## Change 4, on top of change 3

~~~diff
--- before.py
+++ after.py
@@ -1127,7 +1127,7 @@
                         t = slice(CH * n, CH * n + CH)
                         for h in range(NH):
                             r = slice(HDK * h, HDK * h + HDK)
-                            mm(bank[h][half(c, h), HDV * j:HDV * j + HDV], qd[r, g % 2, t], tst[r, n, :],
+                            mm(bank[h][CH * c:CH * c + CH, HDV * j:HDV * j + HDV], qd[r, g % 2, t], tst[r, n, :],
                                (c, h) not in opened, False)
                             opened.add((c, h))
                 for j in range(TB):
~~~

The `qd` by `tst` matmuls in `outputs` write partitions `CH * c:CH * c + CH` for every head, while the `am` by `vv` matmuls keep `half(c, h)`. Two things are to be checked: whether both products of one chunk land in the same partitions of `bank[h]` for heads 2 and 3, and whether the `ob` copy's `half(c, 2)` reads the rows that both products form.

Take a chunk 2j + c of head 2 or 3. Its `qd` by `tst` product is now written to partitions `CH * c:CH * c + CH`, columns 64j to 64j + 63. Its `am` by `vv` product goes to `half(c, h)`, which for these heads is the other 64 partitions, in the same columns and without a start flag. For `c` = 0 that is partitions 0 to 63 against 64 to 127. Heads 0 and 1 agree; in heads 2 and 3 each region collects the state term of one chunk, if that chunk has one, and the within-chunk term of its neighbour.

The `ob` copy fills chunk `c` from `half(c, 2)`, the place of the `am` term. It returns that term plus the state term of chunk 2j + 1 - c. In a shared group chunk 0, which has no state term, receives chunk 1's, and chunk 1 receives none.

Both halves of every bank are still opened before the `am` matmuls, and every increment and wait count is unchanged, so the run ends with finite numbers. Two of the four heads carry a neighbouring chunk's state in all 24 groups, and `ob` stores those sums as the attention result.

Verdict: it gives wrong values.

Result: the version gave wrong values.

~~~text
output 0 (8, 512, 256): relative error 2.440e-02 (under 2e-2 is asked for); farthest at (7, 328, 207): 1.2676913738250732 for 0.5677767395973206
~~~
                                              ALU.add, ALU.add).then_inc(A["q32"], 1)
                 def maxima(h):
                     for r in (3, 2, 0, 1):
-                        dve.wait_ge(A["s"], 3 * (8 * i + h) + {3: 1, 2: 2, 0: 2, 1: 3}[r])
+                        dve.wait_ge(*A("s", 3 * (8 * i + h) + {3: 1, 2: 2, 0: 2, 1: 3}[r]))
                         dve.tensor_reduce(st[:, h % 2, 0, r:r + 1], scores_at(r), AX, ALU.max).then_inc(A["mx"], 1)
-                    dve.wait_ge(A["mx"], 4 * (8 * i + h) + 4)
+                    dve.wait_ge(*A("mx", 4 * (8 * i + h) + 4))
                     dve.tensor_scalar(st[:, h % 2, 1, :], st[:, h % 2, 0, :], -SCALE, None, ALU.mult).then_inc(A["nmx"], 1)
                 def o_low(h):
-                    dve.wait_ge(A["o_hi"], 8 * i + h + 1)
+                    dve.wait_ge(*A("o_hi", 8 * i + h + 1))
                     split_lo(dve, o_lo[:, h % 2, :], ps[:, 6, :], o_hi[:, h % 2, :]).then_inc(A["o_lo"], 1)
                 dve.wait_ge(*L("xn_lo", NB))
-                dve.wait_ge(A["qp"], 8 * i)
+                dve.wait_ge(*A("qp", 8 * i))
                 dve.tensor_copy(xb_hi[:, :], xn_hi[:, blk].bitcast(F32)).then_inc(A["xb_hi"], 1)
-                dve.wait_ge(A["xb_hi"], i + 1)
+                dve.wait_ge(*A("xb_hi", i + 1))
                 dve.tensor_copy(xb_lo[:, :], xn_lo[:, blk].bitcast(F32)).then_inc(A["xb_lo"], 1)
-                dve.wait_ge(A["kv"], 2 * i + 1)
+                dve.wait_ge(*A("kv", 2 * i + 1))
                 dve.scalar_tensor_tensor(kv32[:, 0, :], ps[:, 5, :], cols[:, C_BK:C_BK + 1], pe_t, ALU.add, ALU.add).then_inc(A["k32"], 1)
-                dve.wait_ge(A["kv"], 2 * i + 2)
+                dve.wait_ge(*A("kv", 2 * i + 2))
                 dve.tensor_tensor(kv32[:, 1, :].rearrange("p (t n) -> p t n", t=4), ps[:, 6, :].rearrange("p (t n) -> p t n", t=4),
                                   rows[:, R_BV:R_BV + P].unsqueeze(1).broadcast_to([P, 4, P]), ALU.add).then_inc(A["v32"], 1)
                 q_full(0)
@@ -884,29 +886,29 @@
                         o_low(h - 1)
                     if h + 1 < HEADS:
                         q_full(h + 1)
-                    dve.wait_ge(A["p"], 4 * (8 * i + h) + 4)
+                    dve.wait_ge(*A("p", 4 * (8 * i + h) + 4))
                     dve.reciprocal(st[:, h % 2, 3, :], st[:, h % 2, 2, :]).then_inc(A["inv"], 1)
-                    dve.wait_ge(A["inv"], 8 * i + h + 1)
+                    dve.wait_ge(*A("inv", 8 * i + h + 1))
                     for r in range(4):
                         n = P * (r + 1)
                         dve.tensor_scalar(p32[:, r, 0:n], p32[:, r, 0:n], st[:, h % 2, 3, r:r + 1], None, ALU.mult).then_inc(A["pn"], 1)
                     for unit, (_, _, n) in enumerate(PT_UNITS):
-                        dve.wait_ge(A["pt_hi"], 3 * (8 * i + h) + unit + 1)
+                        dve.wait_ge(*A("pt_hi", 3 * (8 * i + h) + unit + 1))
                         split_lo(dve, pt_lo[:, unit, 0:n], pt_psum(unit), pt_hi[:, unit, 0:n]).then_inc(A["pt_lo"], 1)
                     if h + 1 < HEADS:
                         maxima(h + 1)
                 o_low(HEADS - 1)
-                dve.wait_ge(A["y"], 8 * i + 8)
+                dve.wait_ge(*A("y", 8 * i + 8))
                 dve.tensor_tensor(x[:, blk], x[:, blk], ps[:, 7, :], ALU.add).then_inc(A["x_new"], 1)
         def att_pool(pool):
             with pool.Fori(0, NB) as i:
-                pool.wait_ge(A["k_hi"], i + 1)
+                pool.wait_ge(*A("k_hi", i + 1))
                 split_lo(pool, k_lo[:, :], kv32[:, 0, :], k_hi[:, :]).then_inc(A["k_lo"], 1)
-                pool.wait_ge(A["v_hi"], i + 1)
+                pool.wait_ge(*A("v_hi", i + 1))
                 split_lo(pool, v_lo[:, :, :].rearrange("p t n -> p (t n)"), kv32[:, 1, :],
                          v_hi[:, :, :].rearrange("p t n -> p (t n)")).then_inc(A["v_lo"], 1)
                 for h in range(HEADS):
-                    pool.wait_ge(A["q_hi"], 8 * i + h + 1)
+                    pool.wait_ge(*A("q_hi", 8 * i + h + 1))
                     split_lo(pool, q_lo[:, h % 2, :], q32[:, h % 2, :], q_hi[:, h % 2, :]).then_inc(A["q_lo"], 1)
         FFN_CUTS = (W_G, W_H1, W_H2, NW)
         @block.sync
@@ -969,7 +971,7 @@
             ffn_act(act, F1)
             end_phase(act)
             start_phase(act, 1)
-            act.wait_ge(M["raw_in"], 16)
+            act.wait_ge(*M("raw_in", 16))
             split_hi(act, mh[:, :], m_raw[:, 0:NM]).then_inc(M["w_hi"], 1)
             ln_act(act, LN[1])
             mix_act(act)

====

TASK TO CARRY OUT:
Word for word, repeat each entry shown above.

EXERCISE OUTPUT:
## Change 4, on top of change 3

~~~diff
--- before.py
+++ after.py
@@ -1127,7 +1127,7 @@
                         t = slice(CH * n, CH * n + CH)
                         for h in range(NH):
                             r = slice(HDK * h, HDK * h + HDK)
-                            mm(bank[h][half(c, h), HDV * j:HDV * j + HDV], qd[r, g % 2, t], tst[r, n, :],
+                            mm(bank[h][CH * c:CH * c + CH, HDV * j:HDV * j + HDV], qd[r, g % 2, t], tst[r, n, :],
                                (c, h) not in opened, False)
                             opened.add((c, h))
                 for j in range(TB):
~~~

The `qd` by `tst` matmuls in `outputs` write partitions `CH * c:CH * c + CH` for every head, while the `am` by `vv` matmuls keep `half(c, h)`. Two things are to be checked: whether both products of one chunk land in the same partitions of `bank[h]` for heads 2 and 3, and whether the `ob` copy's `half(c, 2)` reads the rows that both products form.

Take a chunk 2j + c of head 2 or 3. Its `qd` by `tst` product is now written to partitions `CH * c:CH * c + CH`, columns 64j to 64j + 63. Its `am` by `vv` product goes to `half(c, h)`, which for these heads is the other 64 partitions, in the same columns and without a start flag. For `c` = 0 that is partitions 0 to 63 against 64 to 127. Heads 0 and 1 agree; in heads 2 and 3 each region collects the state term of one chunk, if that chunk has one, and the within-chunk term of its neighbour.

The `ob` copy fills chunk `c` from `half(c, 2)`, the place of the `am` term. It returns that term plus the state term of chunk 2j + 1 - c. In a shared group chunk 0, which has no state term, receives chunk 1's, and chunk 1 receives none.

Both halves of every bank are still opened before the `am` matmuls, and every increment and wait count is unchanged, so the run ends with finite numbers. Two of the four heads carry a neighbouring chunk's state in all 24 groups, and `ob` stores those sums as the attention result.

Verdict: it gives wrong values.

Result: the version gave wrong values.

~~~text
output 0 (8, 512, 256): relative error 2.440e-02 (under 2e-2 is asked for); farthest at (7, 328, 207): 1.2676913738250732 for 0.5677767395973206
~~~
                                              ALU.add, ALU.add).then_inc(A["q32"], 1)
                 def maxima(h):
                     for r in (3, 2, 0, 1):
-                        dve.wait_ge(A["s"], 3 * (8 * i + h) + {3: 1, 2: 2, 0: 2, 1: 3}[r])
+                        dve.wait_ge(*A("s", 3 * (8 * i + h) + {3: 1, 2: 2, 0: 2, 1: 3}[r]))
                         dve.tensor_reduce(st[:, h % 2, 0, r:r + 1], scores_at(r), AX, ALU.max).then_inc(A["mx"], 1)
-                    dve.wait_ge(A["mx"], 4 * (8 * i + h) + 4)
+                    dve.wait_ge(*A("mx", 4 * (8 * i + h) + 4))
                     dve.tensor_scalar(st[:, h % 2, 1, :], st[:, h % 2, 0, :], -SCALE, None, ALU.mult).then_inc(A["nmx"], 1)
                 def o_low(h):
-                    dve.wait_ge(A["o_hi"], 8 * i + h + 1)
+                    dve.wait_ge(*A("o_hi", 8 * i + h + 1))
                     split_lo(dve, o_lo[:, h % 2, :], ps[:, 6, :], o_hi[:, h % 2, :]).then_inc(A["o_lo"], 1)
                 dve.wait_ge(*L("xn_lo", NB))
-                dve.wait_ge(A["qp"], 8 * i)
+                dve.wait_ge(*A("qp", 8 * i))
                 dve.tensor_copy(xb_hi[:, :], xn_hi[:, blk].bitcast(F32)).then_inc(A["xb_hi"], 1)
-                dve.wait_ge(A["xb_hi"], i + 1)
+                dve.wait_ge(*A("xb_hi", i + 1))
                 dve.tensor_copy(xb_lo[:, :], xn_lo[:, blk].bitcast(F32)).then_inc(A["xb_lo"], 1)
-                dve.wait_ge(A["kv"], 2 * i + 1)
+                dve.wait_ge(*A("kv", 2 * i + 1))
                 dve.scalar_tensor_tensor(kv32[:, 0, :], ps[:, 5, :], cols[:, C_BK:C_BK + 1], pe_t, ALU.add, ALU.add).then_inc(A["k32"], 1)
-                dve.wait_ge(A["kv"], 2 * i + 2)
+                dve.wait_ge(*A("kv", 2 * i + 2))
                 dve.tensor_tensor(kv32[:, 1, :].rearrange("p (t n) -> p t n", t=4), ps[:, 6, :].rearrange("p (t n) -> p t n", t=4),
                                   rows[:, R_BV:R_BV + P].unsqueeze(1).broadcast_to([P, 4, P]), ALU.add).then_inc(A["v32"], 1)
                 q_full(0)
@@ -884,29 +886,29 @@
                         o_low(h - 1)
                     if h + 1 < HEADS:
                         q_full(h + 1)
-                    dve.wait_ge(A["p"], 4 * (8 * i + h) + 4)
+                    dve.wait_ge(*A("p", 4 * (8 * i + h) + 4))
                     dve.reciprocal(st[:, h % 2, 3, :], st[:, h % 2, 2, :]).then_inc(A["inv"], 1)
-                    dve.wait_ge(A["inv"], 8 * i + h + 1)
+                    dve.wait_ge(*A("inv", 8 * i + h + 1))
                     for r in range(4):
                         n = P * (r + 1)
                         dve.tensor_scalar(p32[:, r, 0:n], p32[:, r, 0:n], st[:, h % 2, 3, r:r + 1], None, ALU.mult).then_inc(A["pn"], 1)
                     for unit, (_, _, n) in enumerate(PT_UNITS):
-                        dve.wait_ge(A["pt_hi"], 3 * (8 * i + h) + unit + 1)
+                        dve.wait_ge(*A("pt_hi", 3 * (8 * i + h) + unit + 1))
                         split_lo(dve, pt_lo[:, unit, 0:n], pt_psum(unit), pt_hi[:, unit, 0:n]).then_inc(A["pt_lo"], 1)
                     if h + 1 < HEADS:
                         maxima(h + 1)
                 o_low(HEADS - 1)
-                dve.wait_ge(A["y"], 8 * i + 8)
+                dve.wait_ge(*A("y", 8 * i + 8))
                 dve.tensor_tensor(x[:, blk], x[:, blk], ps[:, 7, :], ALU.add).then_inc(A["x_new"], 1)
         def att_pool(pool):
             with pool.Fori(0, NB) as i:
-                pool.wait_ge(A["k_hi"], i + 1)
+                pool.wait_ge(*A("k_hi", i + 1))
                 split_lo(pool, k_lo[:, :], kv32[:, 0, :], k_hi[:, :]).then_inc(A["k_lo"], 1)
-                pool.wait_ge(A["v_hi"], i + 1)
+                pool.wait_ge(*A("v_hi", i + 1))
                 split_lo(pool, v_lo[:, :, :].rearrange("p t n -> p (t n)"), kv32[:, 1, :],
                          v_hi[:, :, :].rearrange("p t n -> p (t n)")).then_inc(A["v_lo"], 1)
                 for h in range(HEADS):
-                    pool.wait_ge(A["q_hi"], 8 * i + h + 1)
+                    pool.wait_ge(*A("q_hi", 8 * i + h + 1))
                     split_lo(pool, q_lo[:, h % 2, :], q32[:, h % 2, :], q_hi[:, h % 2, :]).then_inc(A["q_lo"], 1)
         FFN_CUTS = (W_G, W_H1, W_H2, NW)
         @block.sync
@@ -969,7 +971,7 @@
             ffn_act(act, F1)
             end_phase(act)
             start_phase(act, 1)
-            act.wait_ge(M["raw_in"], 16)
+            act.wait_ge(*M("raw_in", 16))
             split_hi(act, mh[:, :], m_raw[:, 0:NM]).then_inc(M["w_hi"], 1)
             ln_act(act, LN[1])
             mix_act(act)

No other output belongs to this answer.